- Copyright Basics - from the U.S. Copyright Office
What is copyright?
Copyright is a legal concept enacted by most governments which gives the author or creator of an original work rights over how that work is reproduced.
In the United States, U.S. Copyright is a form of protection grounded in the U.S. Constitution and granted by law for original works of authorship fixed in a tangible medium of expression. Copyright may cover both published and unpublished works.
As a general rule the guidelines and information within this website refer to items covered by U.S. law. Items published in foreign countries may be held under different rules.
How long does copyright last?
The term of U.S. copyright for a particular work depends on several factors, including whether it has been published, and, if so, the date of first publication. As a general rule, for works created after January 1, 1978, copyright protection lasts for the life of the author plus an additional 70 years. For an anonymous work, a pseudonymous work, or a work made for hire, the copyright endures for a term of 95 years from the year of its first publication or a term of 120 years from the year of its creation, whichever expires first. For works first published prior to 1978, the term will vary depending on several factors.
To determine the length of copyright protection for a particular work, consult Chapter 3 of the Copyright Act (title 17 of the United States Code). More information on the term of copyright can be found in Circular 15a, Duration of Copyright, and Circular 1, Copyright Basics.
Cornell University has created an easy to read guide to Copyright Term and the Public Domain In the United States.
These copyright terms apply only to material published in the United States. Items published in other countries are likely to have different terms.
What is the public domain?
The public domain is made up of of works that are ineligible for copyright protection or have expired copyrights. No permissions are needed to copy or use public domain works.
- Some works, such as government documents, statistical techniques and judicial opinions are simply not eligible for copyright and so are always within the public domain.
- Works published in the United States prior to 1923 are in the public domain.
- Works published between 1923 and March 1989 are usually under copyright , but registrations and renewals were required. This means that some of these works may have entered the public domain.
- All works created (published and unpublished) in the United States after 1989 are under copyright and require permissions for use unless a specific non-assertion of copyright was made.
For a helpful resource on which materials are under copyright and which are in the public domain please consult Cornell University's Copyright Term and the Public Domain webpage.
What does copyright protect (or not)?
Copyright, a form of intellectual property law, protects original works of authorship including literary, dramatic, musical, and artistic works, such as poetry, novels, movies, songs, computer software, and architecture. Copyright does not protect facts, ideas, systems, or methods of operation, although it may protect the way these things are expressed.

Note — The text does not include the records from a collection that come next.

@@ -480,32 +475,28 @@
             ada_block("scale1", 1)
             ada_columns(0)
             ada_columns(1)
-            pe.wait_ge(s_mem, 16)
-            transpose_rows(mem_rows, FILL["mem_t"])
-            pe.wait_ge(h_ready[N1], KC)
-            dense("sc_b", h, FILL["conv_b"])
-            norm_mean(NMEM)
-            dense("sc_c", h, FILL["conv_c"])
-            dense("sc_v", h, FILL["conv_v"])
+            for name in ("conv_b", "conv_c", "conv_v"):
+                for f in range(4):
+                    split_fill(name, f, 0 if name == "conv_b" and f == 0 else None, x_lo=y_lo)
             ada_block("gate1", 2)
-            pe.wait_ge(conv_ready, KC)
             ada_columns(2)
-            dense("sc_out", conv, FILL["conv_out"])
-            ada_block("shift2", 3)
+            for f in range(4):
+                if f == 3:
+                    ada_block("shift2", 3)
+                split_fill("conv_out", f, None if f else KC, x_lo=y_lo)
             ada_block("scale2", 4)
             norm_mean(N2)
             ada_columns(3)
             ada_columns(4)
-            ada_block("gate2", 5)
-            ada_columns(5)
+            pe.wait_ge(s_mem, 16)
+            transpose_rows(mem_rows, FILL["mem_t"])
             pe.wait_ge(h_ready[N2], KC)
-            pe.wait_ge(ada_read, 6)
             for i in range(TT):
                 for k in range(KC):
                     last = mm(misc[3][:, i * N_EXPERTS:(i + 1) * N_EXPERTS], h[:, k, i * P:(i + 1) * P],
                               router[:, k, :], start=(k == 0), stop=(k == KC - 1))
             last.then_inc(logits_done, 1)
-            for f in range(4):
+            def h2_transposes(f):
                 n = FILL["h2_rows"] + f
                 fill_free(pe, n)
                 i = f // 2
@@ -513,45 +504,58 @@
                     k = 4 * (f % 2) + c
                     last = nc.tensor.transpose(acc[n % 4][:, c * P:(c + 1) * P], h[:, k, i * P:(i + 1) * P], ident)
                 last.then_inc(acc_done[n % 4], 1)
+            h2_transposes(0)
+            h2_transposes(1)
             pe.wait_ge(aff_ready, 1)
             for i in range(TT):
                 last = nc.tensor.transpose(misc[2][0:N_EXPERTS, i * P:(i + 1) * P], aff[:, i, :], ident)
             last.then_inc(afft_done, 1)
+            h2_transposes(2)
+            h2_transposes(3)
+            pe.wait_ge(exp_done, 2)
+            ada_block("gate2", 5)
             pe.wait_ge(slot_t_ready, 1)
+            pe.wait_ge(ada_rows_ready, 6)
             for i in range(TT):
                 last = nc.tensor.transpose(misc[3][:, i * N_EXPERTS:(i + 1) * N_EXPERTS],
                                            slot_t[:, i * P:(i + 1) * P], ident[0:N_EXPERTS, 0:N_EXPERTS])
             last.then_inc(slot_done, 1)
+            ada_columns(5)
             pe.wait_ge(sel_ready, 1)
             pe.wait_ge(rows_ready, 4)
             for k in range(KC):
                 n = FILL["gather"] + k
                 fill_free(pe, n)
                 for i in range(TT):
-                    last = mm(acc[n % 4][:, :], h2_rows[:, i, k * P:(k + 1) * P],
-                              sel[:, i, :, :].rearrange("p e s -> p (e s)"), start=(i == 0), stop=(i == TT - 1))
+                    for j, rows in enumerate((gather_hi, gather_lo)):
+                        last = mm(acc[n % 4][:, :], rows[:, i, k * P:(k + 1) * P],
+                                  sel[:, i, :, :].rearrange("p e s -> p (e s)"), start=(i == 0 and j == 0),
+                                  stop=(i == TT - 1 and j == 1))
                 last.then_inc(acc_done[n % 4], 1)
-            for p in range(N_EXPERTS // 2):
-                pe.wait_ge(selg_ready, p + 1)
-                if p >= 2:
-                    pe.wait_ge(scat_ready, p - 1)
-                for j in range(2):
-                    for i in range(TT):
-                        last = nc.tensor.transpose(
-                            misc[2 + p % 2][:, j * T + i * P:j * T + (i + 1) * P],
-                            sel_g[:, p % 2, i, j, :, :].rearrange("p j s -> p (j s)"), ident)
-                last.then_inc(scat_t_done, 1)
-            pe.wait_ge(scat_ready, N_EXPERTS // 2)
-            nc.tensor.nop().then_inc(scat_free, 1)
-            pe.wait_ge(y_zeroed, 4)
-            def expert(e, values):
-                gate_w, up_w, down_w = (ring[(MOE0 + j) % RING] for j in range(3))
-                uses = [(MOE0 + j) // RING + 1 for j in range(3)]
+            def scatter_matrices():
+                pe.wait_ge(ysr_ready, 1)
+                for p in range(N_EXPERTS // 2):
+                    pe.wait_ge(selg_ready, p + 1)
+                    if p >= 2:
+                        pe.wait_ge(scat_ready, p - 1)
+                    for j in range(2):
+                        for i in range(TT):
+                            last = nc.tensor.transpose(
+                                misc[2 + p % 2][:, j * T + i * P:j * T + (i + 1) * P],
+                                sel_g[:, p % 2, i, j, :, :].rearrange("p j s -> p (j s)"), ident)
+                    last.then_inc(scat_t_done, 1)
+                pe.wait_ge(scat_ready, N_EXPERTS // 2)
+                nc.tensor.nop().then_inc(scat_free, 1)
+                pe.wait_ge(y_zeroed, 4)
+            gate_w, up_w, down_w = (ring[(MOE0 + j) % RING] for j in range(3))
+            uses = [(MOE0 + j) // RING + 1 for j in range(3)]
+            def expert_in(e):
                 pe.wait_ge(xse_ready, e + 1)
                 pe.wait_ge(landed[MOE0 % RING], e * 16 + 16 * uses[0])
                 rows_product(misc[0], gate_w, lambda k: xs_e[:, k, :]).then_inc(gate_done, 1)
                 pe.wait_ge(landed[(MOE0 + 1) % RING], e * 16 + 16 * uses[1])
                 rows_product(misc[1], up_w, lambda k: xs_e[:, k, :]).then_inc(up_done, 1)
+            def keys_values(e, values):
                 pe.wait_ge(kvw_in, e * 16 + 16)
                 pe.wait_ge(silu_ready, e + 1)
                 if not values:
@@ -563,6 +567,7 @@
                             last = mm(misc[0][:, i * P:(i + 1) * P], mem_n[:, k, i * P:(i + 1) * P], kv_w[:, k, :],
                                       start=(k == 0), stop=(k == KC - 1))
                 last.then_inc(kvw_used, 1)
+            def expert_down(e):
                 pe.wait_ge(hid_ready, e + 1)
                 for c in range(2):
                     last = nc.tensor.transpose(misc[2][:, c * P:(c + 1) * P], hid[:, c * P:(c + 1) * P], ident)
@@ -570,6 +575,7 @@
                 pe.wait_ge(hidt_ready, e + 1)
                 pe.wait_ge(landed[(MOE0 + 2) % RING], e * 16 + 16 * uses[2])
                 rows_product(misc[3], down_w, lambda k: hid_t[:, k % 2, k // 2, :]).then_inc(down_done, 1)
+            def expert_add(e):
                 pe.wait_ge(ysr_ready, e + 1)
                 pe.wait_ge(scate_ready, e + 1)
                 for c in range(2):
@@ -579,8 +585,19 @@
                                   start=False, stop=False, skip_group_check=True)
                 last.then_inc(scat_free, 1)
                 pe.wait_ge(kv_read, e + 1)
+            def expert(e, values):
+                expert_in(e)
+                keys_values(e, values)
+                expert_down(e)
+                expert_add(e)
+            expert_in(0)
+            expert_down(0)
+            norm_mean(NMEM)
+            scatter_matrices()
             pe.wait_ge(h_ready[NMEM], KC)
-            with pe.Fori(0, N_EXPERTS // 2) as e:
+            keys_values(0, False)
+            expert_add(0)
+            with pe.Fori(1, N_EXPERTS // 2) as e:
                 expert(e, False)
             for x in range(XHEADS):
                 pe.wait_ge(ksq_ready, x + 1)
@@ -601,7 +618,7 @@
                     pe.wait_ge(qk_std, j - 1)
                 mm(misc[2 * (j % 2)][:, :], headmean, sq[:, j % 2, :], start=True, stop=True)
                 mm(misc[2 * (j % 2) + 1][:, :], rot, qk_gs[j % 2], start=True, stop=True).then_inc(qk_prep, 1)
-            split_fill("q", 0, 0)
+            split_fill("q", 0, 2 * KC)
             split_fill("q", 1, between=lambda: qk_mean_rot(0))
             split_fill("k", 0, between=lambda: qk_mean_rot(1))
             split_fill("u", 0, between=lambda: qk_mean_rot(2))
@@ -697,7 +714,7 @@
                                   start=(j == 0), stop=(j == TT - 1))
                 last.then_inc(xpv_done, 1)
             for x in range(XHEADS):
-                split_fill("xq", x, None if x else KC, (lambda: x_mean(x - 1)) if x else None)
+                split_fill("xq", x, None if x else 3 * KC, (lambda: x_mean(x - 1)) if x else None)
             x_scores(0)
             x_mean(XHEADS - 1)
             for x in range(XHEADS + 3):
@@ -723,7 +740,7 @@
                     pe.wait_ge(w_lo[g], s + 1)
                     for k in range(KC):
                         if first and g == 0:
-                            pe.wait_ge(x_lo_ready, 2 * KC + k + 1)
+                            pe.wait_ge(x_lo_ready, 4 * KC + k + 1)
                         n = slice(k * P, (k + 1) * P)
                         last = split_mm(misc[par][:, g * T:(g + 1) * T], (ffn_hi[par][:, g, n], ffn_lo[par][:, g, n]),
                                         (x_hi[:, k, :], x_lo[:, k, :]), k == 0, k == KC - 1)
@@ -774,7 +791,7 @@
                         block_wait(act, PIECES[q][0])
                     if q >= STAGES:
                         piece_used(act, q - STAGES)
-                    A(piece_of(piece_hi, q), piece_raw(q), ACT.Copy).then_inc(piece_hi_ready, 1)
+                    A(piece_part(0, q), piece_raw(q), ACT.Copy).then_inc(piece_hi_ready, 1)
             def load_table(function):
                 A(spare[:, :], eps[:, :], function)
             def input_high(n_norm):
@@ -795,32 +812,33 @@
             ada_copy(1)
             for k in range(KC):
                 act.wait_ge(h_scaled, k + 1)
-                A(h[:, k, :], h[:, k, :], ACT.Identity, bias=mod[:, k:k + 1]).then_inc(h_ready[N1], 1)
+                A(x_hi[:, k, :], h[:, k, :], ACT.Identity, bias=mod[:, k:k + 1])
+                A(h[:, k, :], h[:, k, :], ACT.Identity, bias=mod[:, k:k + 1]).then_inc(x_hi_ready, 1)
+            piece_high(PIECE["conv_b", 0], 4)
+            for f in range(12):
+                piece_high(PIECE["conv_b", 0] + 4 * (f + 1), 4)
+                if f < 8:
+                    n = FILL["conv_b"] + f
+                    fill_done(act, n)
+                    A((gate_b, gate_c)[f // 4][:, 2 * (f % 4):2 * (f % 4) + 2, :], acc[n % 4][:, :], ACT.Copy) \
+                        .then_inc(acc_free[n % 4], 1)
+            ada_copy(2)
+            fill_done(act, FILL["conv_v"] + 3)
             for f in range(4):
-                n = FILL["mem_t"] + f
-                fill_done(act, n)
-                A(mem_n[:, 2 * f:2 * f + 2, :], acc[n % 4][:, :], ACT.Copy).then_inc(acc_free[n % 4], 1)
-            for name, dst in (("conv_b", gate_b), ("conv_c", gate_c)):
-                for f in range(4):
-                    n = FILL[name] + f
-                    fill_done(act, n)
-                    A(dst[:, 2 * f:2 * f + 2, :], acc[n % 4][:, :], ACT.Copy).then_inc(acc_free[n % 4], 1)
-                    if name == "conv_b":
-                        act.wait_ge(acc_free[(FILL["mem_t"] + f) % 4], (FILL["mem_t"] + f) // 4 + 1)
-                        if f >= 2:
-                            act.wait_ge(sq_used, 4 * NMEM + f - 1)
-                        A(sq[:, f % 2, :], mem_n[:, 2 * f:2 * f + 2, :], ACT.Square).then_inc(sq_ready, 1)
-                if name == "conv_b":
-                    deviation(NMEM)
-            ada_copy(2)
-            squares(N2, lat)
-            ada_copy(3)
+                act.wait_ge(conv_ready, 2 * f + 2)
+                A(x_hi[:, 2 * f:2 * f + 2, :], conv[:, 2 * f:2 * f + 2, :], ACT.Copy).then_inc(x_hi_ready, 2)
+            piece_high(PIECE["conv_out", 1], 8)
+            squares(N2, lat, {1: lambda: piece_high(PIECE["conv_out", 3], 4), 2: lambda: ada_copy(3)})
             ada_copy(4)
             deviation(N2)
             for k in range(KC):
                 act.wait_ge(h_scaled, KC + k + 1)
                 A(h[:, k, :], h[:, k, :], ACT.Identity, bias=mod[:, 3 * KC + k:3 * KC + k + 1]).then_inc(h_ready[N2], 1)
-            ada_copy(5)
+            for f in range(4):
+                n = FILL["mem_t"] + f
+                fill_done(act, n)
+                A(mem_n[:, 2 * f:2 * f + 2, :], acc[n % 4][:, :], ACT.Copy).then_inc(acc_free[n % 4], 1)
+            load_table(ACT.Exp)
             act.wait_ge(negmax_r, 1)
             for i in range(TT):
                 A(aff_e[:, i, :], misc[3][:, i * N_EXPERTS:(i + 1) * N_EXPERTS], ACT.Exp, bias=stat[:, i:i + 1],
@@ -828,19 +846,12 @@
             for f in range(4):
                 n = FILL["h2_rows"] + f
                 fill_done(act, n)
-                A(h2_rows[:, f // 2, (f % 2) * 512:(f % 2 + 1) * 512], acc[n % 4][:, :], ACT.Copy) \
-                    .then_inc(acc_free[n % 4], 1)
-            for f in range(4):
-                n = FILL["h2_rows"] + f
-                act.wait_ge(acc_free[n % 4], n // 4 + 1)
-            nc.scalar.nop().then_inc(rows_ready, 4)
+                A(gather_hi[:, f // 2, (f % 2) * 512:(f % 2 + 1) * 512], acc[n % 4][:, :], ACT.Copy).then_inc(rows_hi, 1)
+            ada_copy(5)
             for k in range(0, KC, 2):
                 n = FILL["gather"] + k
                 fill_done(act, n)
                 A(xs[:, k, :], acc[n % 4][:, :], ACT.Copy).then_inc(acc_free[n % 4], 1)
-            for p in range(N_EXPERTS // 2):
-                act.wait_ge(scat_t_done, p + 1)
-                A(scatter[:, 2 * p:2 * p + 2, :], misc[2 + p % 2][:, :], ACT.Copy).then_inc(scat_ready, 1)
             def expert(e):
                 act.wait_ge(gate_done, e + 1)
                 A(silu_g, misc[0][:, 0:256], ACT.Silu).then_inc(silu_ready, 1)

How is copyright different from patents and trademarks?
Copyright protects original works of authorship, while a patent protects inventions or discoveries. Ideas and discoveries are not protected by the copyright law, although the way in which they are expressed may be. A trademark protects words, phrases, symbols, or designs identifying the source of the goods or services of one party and distinguishing them from those of others.
Who owns copyright?
Copyright is usually owned, at least initially, by the creator of a work and his or her heirs. The creator may transfer some or all of their rights to another person or entity, such as a publisher. This transfer of rights may be unconditional (an assignment) or for a limited period of time or set of conditions (licensed).
Works created by an employee as part of their job, usually called 'works for hire', may be owned by the employer. Depending on contractual arrangements works created under commision by an independent contractor may belong to the commisioning person or organization.
Works created by two or more creators may belong to them jointly.
What is the TEACH Act?
The TEACH Act provides a “safe harbor” against infringement for certain online educational transmission and exempts uses “in the course of face-to-face teaching activities…in a classroom or similar place devoted to instruction." The TEACH Act includes a series of requirements for educational use including
- materials used cannot have been produced or marketed primarily for use in distance education
- portions of dramatic works (e.g., plays and films) must be “reasonable and limited”
- access to content must, “to the extent technologically feasible,” be limited to students enrolled in the course
- technological protection measures (i.e., digital rights management (DRM)) should be used so that works displayed are only accessible during the class session and cannot be redistributed by students to others
- any DRM already used by rightsholders shouldn’t be tampered with.
There can be civil or criminal penalties for faculty, students or relevant staff. There also can be injunctions issued (i.e., court orders to stop doing an activity, like posting infringing materials.) In general, if someone is found guilty of infringing a copyright, the court can award statutory damages between $750 and $30,000 for each infringement of each work. If the court finds an infringement was willful, the court may increase the damages for each infringement to up to $150,000. If a court finds that an infringer was not aware and had no reason to believe that his or her acts constituted a copyright infringement, the court may reduce the damages to as low as $200 per infringement. Importantly, a court can refuse to award statutory damages at all when library personnel are making photocopies as part of their employment, and believed, and had reasonable grounds to believe, that the copying was a fair use. See 17 USC 504(c)(2)(i).